Roger Cortez Hurtado

Ceguera compartida

martes, 3 de marzo de 2020 · 00:12

Hay un lazo que encadena al conjunto de las propuestas que se presentan a consideración de los votantes y que las termina hermanando, más allá de los afanes que despliegan todos por presentarse como únicas y diferentes. Este nudo de amarre hace que al final y después de las querellas, sermones y promesas sobre si más mercado o más Estado, con más o menos corrupción, todos presenten una línea de horizonte uniforme e indistinta de porvenir para el país. 

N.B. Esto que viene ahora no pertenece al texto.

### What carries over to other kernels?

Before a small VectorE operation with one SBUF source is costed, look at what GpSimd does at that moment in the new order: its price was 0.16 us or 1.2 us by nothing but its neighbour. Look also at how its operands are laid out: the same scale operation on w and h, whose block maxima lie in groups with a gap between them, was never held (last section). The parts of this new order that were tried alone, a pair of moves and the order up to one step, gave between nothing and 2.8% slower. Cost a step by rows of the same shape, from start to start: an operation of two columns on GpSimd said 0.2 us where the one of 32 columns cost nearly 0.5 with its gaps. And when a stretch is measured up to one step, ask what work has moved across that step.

El nexo que los atrapa y termina por consumirlos es la completa subordinación de nuestra economía a la extracción y comercialización de hidrocarburos. Unánimemente del polo político y tecnocrático se nos dice que no es posible modificar este eje gravitatorio alrededor del cual se construyó el auge del proyecto masista y en torno al que se están labrando hoy nuestras próximas desventuras. 

Cuando se piden nuevas propuestas y enfoques, todos parecen ampararse y repetir las quejumbrosas y fatalistas expresiones del exvice García cuando preguntaba ¿con qué pagaremos los salarios, con qué nos mantendremos? A lo que sólo falta que se agregue ¿de dónde sacaremos recursos para pagar los más de 11.000 millones de dólares de deuda? (y el 20% adicional que está preparando el Gobierno provisional para incrementarla durante su efímera existencia).

Si al igual que el año pasado, nuestro consumo de diésel y gasolina asciende un 30% y la exportación de gas aporta aproximadamente los mismos 2.000 millones de dólares, casi 2/3 partes de esos ingresos pagarán las importaciones de combustible; mientras mantenemos una matriz energética basada en alrededor del 80% en la quema de gas para producir electricidad. 

Las respuestas que prevalecen apuntan a mantener la situación estática porque fundan sus esperanzas en incrementar las inversiones propias y atraer, a como dé lugar, las extranjeras, para buscar hidrocarburos con costos altísimos y resultados que podrían verificarse en plazos mayores a un quinquenio. 

Peor aún, con cinismo se nos promete utilizar mayores cantidades de diésel para continuar desmontes y quemas que llevarán a producir combustibles vegetales, sin importar que el sacrificio de nuestros ecosistemas incrementará las penurias de las grandes sequías e inundaciones que acarrea la crisis climática global.

Lo que se cuidan muy bien de no confesar es que la exploración desesperada o el uso de técnicas de hidrofracturación (fracking) y los “biocombustibles” van a contramano de la necesidad de cambiar de fuentes de energía y que acelerarán los procesos de retorno a la mayor pobreza de quienes apenas la superaron y del empobrecimiento de todos los que no seamos parte de los grupos empresariales y la alta burocracia, vinculados a los grandes negocios petrolíferos, de exportaciones agroganaderas o financieros.

El tránsito a una economía descarbonizada no puede continuarse postergando, los primeros duros pasos no deben demorarse con el pretexto de que requerimos una nueva transición. Necesitamos cambiar ya  nuestra matriz productiva y energética para adquirir la capacidad de resistir y adaptarnos a los cada vez peores embates del cambio climático. 

Necesitamos dejar de seguir amarrados a la explotación del subsuelo y para ello contamos con los recursos de vida que nos proporciona la naturaleza,  y la creatividad y el ingenio de nuestra gente como pilares de un nuevo patrón   productivo.

La multiplicación de las visitas a nuestro país de los 2,2 millones actuales, a 10 o 12 por año, en un quinquenio (superando esquemas tradicionales del turismo convencional),  la producción de alimentos para consumo propio y exportación, el autoabastecimiento de energía limpia corren parejos a la necesidad de dar saltos cualitativos en educación, salud, administración de justicia y limpieza del manejo de la administración pública.

Éstas son metas ajenas a los políticos profesionales, tradicionales y novedosos, igual que a la burocracia que copa las organizaciones sociales; su planteamiento, exigencia y materialización dependen  únicamente de nuestra movilización y participación colectiva.

Roger Cortez es director del Instituto Alternativo.